Int. Cl. A61C 19/06 (2006.01); A61K 8/02 (2006.01); A61K 8/06 (2006.01); A61K 8/22 (2006.01); A61K 8/31 (2006.01); A61K 8/34 (2006.01); A61K 8/81 (2006.01); A61K 8/86 (2006.01); A61K 8/92 (2006.01); A61N 5/06 (2006.01); A61Q 11/00 (2006.01); A61Q 11/02 (2006.01)

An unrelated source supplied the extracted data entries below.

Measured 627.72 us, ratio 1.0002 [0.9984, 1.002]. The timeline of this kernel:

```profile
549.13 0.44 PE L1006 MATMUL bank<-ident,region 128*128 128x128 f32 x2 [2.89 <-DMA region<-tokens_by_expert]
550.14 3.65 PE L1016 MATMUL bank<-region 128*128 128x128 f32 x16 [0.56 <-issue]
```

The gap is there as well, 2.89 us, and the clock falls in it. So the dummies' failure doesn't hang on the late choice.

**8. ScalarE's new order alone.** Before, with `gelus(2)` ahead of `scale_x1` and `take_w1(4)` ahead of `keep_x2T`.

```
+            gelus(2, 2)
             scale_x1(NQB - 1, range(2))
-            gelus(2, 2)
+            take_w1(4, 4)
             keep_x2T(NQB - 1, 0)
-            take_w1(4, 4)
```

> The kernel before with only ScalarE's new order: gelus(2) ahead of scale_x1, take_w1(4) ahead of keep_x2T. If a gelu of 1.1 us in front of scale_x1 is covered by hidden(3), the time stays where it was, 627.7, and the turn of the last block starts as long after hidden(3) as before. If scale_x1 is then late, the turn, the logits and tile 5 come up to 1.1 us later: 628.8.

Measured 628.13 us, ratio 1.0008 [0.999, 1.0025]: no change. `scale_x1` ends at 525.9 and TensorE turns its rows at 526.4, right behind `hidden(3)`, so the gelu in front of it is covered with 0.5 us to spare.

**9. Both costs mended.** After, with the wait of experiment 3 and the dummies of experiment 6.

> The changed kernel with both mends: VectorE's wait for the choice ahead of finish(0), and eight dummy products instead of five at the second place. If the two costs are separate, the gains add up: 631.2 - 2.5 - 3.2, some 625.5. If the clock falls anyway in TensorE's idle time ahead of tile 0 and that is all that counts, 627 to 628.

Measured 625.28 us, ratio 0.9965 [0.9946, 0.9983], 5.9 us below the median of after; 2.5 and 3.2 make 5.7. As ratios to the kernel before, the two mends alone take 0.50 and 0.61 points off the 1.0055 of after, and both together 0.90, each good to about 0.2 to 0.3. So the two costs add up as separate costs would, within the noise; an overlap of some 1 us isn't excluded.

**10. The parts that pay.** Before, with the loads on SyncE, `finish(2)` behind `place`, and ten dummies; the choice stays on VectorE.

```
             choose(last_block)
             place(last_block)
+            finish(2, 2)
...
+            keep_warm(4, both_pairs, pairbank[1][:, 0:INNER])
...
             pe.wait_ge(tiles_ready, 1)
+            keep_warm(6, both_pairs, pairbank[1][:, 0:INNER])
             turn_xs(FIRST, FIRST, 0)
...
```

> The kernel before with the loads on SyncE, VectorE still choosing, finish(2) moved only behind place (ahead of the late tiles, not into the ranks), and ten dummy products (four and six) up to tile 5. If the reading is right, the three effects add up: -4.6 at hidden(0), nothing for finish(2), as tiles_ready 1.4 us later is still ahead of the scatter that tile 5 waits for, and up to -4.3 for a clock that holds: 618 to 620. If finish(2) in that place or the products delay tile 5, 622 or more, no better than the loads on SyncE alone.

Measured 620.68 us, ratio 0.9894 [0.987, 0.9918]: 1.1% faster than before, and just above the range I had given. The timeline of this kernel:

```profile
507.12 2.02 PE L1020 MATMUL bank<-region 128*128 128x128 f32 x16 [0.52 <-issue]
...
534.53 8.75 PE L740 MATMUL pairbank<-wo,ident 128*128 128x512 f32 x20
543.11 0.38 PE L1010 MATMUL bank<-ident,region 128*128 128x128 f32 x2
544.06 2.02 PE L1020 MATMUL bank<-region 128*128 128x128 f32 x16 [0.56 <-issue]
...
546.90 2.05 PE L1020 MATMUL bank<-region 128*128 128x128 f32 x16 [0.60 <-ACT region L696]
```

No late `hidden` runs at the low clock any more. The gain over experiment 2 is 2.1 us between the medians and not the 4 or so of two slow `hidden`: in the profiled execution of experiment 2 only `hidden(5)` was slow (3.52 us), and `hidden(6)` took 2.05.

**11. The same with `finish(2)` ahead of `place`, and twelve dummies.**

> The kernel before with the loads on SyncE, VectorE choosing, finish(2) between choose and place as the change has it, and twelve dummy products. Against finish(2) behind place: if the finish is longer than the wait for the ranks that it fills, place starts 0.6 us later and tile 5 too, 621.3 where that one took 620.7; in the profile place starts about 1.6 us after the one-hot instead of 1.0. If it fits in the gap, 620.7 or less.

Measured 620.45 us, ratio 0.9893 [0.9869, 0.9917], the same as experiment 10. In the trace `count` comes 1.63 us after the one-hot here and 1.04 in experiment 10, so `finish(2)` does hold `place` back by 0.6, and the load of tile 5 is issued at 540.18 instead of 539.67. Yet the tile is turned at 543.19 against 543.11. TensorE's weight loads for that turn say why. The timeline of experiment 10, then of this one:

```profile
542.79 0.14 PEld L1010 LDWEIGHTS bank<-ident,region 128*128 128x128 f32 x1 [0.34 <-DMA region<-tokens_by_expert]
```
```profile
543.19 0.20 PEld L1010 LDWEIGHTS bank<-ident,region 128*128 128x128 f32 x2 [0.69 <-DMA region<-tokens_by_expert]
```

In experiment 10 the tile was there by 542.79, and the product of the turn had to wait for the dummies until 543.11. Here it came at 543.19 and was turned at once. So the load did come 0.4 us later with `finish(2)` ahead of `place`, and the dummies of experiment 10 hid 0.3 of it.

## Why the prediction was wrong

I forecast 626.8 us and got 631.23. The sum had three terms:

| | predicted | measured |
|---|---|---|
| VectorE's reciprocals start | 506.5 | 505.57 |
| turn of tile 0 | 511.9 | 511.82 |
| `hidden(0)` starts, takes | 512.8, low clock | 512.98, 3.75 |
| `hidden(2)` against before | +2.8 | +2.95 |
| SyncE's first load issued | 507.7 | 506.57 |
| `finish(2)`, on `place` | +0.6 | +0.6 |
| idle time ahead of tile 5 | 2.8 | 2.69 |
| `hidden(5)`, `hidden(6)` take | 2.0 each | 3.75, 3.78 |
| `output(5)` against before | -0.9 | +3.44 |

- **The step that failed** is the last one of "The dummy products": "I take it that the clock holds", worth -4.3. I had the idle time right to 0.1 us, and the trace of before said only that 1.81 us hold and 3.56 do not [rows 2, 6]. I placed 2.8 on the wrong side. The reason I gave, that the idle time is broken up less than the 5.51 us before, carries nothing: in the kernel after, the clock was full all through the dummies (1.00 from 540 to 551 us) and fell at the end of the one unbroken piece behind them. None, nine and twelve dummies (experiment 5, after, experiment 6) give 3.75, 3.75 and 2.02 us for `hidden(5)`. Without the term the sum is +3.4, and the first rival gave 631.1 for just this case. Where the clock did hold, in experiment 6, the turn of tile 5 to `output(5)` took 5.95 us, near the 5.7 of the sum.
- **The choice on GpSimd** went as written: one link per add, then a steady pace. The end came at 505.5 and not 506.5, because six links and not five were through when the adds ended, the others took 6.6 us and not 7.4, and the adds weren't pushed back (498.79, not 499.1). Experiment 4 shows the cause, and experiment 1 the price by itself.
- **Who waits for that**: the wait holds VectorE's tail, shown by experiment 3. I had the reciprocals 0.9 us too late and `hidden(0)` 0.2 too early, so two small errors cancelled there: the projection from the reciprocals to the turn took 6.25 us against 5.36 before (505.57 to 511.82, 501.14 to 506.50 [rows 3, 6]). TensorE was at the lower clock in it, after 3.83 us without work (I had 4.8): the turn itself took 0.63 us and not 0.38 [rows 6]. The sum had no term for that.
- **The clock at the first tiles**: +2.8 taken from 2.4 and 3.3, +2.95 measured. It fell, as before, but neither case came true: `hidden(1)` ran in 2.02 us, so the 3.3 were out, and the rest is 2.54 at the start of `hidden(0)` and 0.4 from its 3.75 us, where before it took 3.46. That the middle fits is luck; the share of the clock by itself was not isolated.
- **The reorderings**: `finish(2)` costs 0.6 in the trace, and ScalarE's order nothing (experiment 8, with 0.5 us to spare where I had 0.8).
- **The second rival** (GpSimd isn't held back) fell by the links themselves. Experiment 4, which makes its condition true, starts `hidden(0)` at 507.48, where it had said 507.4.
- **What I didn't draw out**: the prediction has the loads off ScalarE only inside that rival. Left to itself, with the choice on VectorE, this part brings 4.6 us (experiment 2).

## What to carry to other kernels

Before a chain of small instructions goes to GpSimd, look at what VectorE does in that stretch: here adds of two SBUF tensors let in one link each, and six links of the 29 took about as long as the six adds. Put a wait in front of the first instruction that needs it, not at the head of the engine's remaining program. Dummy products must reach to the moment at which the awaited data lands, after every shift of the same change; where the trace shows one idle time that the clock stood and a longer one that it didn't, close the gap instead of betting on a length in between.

CPC A61K 8/064 (2013.01) [A61C 19/066 (2013.01); A61K 8/0216 (2013.01); A61K 8/062 (2013.01); A61K 8/22 (2013.01); A61K 8/31 (2013.01); A61K 8/345 (2013.01); A61K 8/8111 (2013.01); A61K 8/86 (2013.01); A61K 8/92 (2013.01); A61N 5/0603 (2013.01); A61N 5/062 (2013.01); A61Q 11/00 (2013.01); A61Q 11/02 (2013.01); A61K 2800/42 (2013.01); A61K 2800/81 (2013.01); A61K 2800/87 (2013.01); A61K 2800/884 (2013.01); A61K 2800/92 (2013.01); A61N 2005/0606 (2013.01); A61N 2005/0663 (2013.01)] 20 Claims
OG exemplary drawing
 
1. A multi-phase oral composition comprising:
a) from about 0.9% to about 40%, by weight of the multi-phase oral composition, of an aqueous phase having a bleaching agent, wherein the amount of the bleaching agent in the multi-phase oral composition is from more than 0.5% to about 20%;
b) a hydrophobic phase comprising from about 50% to about 99.1%, by weight of the multi-phase oral composition, of petrolatum having a drop melting point from about 30° C. to about 90° C. as measured by ASTM D127-08.